Finitude

Thoughts May 7, 2021

As we go through the greatest humanitarian crisis of modern times, it is hard to maintain a semblance of sanity. So much suffering, so much pain all around. What can words do to those who have lost the ones they love? All the pent-up anger and pain, where will it unleash?

It feels like I am in some sort of waking sleep. So many people, including my relatives have passed away. At some point we become numb, unable to process and feel any sort of grief. This naked death anxiety is buried under the daily, mundane existence; willingly or as a coping mechanism. We become an automaton. Some jolting experiences, like the ones we are having now, unleash the anxiety of our finitude. But we quickly repair the broken delusion. These jolting experiences, as Karl Jaspers called them, the "border" or "boundary" situations, are unalterable. There is nothing we can do in the face of death. And we cannot exist in such paralysed destitution. So weave together a faux reality and cocoon inside it.

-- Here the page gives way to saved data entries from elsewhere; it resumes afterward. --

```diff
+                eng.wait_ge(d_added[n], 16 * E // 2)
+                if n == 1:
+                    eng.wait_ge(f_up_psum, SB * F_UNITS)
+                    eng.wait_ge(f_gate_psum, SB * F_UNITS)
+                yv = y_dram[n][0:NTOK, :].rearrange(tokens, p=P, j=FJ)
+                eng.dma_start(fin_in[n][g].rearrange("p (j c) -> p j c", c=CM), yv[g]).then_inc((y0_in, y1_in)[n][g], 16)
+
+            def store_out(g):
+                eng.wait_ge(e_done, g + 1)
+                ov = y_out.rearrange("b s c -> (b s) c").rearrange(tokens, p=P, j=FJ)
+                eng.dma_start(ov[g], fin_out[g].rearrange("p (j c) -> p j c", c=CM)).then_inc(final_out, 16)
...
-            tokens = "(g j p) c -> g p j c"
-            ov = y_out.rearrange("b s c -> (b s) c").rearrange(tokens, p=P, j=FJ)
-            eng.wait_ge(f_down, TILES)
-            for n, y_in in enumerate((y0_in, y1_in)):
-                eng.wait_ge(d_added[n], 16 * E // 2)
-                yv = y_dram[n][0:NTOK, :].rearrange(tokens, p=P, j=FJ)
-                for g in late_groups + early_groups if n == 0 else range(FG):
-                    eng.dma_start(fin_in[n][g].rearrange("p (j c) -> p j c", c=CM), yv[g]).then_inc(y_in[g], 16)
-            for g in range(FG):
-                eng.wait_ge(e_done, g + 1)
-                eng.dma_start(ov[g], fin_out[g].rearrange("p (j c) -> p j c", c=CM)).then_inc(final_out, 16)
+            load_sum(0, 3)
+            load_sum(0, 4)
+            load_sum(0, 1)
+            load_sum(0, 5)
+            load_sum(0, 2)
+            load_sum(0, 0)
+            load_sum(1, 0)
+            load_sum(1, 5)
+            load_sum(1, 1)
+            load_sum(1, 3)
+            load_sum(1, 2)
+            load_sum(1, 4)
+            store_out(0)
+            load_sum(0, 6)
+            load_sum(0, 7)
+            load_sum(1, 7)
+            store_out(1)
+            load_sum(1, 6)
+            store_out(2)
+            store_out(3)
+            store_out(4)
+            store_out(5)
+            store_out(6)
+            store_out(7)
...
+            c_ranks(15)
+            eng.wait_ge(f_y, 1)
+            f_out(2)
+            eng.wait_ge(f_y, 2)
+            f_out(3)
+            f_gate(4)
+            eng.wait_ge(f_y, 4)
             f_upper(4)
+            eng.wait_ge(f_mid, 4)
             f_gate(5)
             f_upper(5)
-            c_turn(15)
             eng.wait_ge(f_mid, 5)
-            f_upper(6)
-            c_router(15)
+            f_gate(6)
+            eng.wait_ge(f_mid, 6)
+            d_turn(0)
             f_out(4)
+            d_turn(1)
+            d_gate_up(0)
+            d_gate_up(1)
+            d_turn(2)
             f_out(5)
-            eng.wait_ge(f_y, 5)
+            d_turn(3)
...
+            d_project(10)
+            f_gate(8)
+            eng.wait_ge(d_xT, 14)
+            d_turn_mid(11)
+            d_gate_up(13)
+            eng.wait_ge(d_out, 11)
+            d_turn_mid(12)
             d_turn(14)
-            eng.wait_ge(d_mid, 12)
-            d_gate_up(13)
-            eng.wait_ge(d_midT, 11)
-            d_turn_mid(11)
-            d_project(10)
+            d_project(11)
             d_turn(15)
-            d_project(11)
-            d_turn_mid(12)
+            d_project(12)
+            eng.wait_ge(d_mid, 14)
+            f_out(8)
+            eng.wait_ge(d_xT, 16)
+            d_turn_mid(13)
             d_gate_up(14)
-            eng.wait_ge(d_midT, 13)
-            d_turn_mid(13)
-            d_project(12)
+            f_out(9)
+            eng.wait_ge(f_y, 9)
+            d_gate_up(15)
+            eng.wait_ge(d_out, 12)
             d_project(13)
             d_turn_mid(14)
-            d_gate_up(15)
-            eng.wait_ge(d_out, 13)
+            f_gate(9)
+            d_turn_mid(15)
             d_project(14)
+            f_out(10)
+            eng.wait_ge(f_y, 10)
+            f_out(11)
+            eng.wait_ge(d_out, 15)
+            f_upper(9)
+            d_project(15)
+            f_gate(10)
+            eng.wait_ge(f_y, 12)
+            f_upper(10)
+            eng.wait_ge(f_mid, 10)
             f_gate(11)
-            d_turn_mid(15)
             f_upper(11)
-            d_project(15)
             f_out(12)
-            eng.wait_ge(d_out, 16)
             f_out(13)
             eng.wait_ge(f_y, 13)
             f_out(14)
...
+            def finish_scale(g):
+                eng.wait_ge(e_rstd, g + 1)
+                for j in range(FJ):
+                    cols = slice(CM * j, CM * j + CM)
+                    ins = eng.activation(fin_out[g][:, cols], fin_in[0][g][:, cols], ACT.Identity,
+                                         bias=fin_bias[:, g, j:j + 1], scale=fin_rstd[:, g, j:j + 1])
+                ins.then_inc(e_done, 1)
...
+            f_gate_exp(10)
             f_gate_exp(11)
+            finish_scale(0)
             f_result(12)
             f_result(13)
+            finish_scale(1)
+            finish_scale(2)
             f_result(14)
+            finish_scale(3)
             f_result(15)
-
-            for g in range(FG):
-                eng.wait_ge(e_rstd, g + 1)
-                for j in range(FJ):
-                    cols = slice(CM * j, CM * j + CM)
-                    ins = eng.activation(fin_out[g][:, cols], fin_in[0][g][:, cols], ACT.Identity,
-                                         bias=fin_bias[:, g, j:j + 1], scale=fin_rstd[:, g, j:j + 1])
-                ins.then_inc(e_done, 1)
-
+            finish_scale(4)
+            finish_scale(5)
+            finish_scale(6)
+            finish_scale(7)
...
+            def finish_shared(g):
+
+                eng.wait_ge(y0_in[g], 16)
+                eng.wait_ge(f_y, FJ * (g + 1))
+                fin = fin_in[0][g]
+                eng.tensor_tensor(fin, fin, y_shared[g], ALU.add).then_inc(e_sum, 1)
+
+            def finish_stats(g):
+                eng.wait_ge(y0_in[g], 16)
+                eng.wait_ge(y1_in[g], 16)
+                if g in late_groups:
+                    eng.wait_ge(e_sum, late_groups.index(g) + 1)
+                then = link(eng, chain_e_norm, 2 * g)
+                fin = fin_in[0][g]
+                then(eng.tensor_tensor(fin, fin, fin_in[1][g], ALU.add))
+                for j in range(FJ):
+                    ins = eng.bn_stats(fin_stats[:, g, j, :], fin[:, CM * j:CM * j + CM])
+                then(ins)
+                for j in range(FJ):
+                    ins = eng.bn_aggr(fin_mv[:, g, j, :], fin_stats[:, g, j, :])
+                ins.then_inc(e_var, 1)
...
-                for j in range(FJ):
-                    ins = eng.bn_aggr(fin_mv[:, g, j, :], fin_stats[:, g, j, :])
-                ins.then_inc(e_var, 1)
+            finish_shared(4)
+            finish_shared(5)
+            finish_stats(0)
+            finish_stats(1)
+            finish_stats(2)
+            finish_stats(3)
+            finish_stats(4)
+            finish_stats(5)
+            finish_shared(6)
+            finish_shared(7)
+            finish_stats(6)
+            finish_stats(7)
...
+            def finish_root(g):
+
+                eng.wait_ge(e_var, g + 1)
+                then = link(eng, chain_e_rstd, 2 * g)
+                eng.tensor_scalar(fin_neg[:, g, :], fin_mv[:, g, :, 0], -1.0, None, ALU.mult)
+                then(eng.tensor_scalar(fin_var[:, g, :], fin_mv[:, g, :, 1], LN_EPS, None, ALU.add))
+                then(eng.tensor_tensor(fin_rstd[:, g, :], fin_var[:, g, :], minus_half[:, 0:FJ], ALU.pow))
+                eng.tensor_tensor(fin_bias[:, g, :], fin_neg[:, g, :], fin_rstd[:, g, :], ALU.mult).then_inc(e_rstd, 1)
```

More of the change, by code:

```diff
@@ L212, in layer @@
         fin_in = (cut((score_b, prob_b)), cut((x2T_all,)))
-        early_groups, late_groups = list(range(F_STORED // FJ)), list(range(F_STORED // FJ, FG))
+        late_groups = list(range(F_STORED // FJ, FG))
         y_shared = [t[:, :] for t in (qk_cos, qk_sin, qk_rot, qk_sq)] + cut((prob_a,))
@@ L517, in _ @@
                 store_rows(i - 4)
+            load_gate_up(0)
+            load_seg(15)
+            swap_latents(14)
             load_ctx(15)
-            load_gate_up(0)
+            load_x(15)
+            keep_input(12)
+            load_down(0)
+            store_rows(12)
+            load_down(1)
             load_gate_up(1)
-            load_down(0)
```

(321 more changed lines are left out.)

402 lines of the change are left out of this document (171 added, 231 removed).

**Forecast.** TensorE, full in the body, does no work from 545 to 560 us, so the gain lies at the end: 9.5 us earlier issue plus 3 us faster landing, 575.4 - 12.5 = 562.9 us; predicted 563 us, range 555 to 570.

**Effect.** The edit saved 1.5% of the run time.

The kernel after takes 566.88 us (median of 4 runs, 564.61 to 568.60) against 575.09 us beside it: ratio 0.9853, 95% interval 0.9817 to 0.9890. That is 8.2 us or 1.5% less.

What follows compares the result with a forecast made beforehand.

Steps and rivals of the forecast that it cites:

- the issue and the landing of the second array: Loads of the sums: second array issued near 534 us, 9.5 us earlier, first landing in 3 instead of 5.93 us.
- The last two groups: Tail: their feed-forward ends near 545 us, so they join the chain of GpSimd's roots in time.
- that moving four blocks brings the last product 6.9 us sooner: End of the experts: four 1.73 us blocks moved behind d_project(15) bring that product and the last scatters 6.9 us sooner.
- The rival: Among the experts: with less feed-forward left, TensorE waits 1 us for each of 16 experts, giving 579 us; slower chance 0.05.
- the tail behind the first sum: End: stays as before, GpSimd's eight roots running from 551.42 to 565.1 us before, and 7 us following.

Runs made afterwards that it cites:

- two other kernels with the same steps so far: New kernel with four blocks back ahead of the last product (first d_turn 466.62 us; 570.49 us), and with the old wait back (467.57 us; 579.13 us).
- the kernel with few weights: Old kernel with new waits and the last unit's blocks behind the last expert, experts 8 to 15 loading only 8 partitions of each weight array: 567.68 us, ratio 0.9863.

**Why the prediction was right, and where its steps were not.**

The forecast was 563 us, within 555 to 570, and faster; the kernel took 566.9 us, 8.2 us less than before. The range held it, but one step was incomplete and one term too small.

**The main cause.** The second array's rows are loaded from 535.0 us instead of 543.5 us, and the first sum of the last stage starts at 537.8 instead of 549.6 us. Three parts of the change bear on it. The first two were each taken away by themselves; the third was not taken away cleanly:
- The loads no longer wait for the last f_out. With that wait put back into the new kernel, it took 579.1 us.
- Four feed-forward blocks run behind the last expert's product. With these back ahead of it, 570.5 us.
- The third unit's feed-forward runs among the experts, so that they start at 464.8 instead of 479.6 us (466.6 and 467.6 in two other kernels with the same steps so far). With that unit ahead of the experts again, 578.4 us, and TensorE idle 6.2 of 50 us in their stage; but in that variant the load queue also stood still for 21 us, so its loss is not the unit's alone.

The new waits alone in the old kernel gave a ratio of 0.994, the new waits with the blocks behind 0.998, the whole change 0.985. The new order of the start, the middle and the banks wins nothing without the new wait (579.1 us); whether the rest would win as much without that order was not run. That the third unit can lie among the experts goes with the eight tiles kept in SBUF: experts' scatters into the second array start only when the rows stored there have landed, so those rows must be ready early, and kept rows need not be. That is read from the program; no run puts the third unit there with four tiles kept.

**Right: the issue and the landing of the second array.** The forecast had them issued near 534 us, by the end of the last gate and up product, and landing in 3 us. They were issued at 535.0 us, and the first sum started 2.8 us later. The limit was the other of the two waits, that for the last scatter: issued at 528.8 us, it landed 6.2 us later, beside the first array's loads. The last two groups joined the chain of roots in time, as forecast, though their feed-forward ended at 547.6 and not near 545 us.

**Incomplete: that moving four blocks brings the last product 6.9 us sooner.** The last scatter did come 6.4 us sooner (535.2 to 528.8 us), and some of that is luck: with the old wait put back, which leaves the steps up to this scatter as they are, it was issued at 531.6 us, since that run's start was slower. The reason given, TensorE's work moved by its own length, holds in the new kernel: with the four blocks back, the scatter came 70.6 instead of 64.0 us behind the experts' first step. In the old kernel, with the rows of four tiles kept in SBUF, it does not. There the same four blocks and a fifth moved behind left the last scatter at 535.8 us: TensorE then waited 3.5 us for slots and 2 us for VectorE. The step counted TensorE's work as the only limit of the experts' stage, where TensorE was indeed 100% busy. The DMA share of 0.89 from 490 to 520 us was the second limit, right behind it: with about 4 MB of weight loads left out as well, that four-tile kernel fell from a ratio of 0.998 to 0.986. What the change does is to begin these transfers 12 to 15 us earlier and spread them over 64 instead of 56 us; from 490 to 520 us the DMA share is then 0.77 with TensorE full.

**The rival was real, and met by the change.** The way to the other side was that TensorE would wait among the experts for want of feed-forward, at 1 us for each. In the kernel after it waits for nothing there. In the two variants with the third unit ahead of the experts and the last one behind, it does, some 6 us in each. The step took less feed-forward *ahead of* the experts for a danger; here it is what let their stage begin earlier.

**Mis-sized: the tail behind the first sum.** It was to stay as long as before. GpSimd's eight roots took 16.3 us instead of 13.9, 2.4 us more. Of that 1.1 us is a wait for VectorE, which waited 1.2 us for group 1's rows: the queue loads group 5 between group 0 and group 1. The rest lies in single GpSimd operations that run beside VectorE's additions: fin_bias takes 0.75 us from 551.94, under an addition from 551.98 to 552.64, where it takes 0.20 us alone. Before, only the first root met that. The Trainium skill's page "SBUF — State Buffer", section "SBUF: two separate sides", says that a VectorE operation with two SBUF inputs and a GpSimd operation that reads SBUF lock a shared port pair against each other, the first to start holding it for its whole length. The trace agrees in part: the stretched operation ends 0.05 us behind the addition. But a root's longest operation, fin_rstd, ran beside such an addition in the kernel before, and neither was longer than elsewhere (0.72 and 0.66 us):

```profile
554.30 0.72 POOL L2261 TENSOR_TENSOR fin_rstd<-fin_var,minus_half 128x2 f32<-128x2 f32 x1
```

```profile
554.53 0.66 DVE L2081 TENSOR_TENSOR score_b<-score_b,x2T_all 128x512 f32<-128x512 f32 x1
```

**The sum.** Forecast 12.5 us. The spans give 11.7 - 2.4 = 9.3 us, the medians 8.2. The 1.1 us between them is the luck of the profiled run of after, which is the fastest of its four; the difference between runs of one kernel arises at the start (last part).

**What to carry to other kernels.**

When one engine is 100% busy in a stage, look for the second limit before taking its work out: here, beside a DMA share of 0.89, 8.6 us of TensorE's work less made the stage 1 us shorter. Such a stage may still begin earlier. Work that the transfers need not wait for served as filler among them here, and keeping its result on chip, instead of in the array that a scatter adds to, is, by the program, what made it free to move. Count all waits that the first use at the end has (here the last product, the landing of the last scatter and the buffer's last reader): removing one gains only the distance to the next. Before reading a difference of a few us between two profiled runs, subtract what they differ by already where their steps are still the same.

While the frail stilts that hold our fragile home fall and crack, one learns to keep doing the banal, the mundane. And so it is with me. There are many who have lost; and many who have found courage along with disillusionment. I am too jaded to be shaken. I am chronically bitter.

And I come to a Heideggerian choice: to be in a state of forgetfulness of being or to be in a state of mindfulness of being. The first is inauthentic; one rescinds the authorship of one's life, one flees, carried along by the nobody. And the other is hard, perhaps confusing. We have heard much about 'being mindful'. 'Mindfulness of being' involves being subjected to "urgent experiences", "jolting experiences" and amongst all these "limit" situations, death is nonpareil.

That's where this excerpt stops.